3.º — não valeram as pesquisas, as obras, os anos de martírio dos naturalistas e outros sábios que se internaram pelas matas virgens para ao menos termos destruída essa confusão e restabelecidos mitos ameríndio em seus predicados e em seus característicos primitivos, pois, a fora muitos casos berrantes, nem Indianistas, nem Folcloristas que escrevem caa-pora fizeram a identificação do verdadeiro e do único Caa-pora, tapir ou tapira, icurê, anta, o morador das selvas, nem do gênio (?), i-cai-pora, Caipora, que aliás não mora no caitetu, - cai-(tetu)-pora;

4.º — tem sido mesmo, caiporas os mitos do nosso abundante e riquíssimo Folclore, todos varejados pela incursão de outros que podem e devem ser reconstituídos.

Sejamos sinceros diante desse espetáculo de carcaças de mitos que passam aos nossos olhos nos livros, nas revistas, nos jornais, nos desenhos.

Assemelham-se a variolosos abandonados em plena via publica que a Polícia atira em casas rotuladas de hospitais, mas sem leitos, sem remédios, sem cuidados, sem clínicos e até sem telhas. Os "benfeitores", que nada fazem para suavizar a agonia de tantos infelizes, "merecem" retratos nas páginas de topo dos periódicos encabeçando entrevistas sobre os progressos da pomada na Europa e na América. Enquanto isso, a peste vai se alastrando mais e as vidas se esvaem ao relento e à mingua.

Esse estado de coisas não se justifica na altura em que vão a Ciência e as Letras no Brasil, atingindo níveis superiores e pronunciadamente novos. Tudo que se tem feito no Folclore quase destoa desses máximos e da independência que a nossa formidável capacidade intelectual se empenha em aumentar.

Nem o registro das Tradições Populares mereceu consecutivos tratos após a febre que reinou no Império e veio aos primeiros tempos da República: — tudo está pedindo se volte a percutir seus bronzes que parecem carcomidos até pelo caruncho.

A mitologia ameríndia, salvo a que se coligiu e veio a lume e a que se fantasiou nos estilos pomposos de nossos polígrafos, vive cheia de belezas e de imaginação do "selvagens" no Norte do Brasil.
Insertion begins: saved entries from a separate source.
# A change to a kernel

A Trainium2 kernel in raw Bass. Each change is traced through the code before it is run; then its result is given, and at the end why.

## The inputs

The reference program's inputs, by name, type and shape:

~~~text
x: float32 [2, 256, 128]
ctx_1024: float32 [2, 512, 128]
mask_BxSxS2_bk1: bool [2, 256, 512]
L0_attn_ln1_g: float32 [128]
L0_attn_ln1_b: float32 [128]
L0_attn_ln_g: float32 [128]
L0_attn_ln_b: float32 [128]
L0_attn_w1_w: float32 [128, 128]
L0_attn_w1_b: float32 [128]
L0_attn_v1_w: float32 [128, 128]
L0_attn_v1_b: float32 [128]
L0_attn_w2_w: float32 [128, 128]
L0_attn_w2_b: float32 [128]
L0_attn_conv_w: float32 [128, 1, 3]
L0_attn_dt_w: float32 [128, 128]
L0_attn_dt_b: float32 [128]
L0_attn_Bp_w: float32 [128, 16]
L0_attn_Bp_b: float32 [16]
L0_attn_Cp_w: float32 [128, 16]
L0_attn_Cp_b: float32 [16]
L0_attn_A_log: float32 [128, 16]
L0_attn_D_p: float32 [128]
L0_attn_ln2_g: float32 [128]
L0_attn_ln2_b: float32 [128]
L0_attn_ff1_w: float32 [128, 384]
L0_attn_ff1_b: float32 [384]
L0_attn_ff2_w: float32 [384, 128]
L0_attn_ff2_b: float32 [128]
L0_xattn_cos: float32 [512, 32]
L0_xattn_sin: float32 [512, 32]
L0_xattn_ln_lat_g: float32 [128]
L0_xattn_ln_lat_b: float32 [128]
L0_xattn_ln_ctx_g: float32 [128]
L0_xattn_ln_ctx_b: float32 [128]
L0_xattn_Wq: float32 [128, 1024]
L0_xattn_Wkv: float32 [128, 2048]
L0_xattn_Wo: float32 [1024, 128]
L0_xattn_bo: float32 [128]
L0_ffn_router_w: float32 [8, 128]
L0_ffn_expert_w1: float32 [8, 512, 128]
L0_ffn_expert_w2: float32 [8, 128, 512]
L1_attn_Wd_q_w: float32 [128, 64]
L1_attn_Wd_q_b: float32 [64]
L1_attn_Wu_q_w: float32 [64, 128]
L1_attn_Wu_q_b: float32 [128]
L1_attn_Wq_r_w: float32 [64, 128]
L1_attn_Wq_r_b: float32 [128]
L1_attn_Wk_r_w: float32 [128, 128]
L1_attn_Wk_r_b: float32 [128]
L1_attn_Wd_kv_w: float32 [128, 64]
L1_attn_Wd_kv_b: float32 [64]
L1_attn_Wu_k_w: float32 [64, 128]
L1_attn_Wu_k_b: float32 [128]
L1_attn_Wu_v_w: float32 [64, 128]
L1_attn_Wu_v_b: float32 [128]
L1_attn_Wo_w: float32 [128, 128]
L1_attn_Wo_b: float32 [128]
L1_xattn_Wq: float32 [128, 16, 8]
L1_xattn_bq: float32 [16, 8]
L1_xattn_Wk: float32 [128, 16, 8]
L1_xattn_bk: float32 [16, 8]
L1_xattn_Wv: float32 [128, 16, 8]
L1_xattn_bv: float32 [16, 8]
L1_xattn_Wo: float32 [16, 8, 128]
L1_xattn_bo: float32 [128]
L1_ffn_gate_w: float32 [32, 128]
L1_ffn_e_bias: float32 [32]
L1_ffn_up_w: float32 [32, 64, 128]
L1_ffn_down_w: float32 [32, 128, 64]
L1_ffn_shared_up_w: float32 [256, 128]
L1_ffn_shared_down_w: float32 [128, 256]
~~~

Os vastos cabedais que a Amazônia poderia oferecer aos que se entregam a tais misteres desafiam o gênio humano a buscá-los e transferi-los aos patrimônios da Tradição Americana como joias que, se não se emparelham com as dos povos desde cedo trabalhados pela cultura, também não perdem para as primitivas civilizações de outros.

E nem se necessitava ir tão a fundo nesses traços de ideação aborígene. Ainda restam, aqui e ali, esparsos, antigos núcleos que há bem poucos anos se emanciparam ou ainda se têm mantido como um resto do Brasil de outrora entre a cruz dos catequistas e o domínio do colonizador.

Numa e noutra partes ainda se encontram maravilhas jamais registradas e um considerável séquito de "heróis"" e de ciclopes cujos palcos, destruídos ou não, se ficaram na tradição que ainda não está de todo perdida.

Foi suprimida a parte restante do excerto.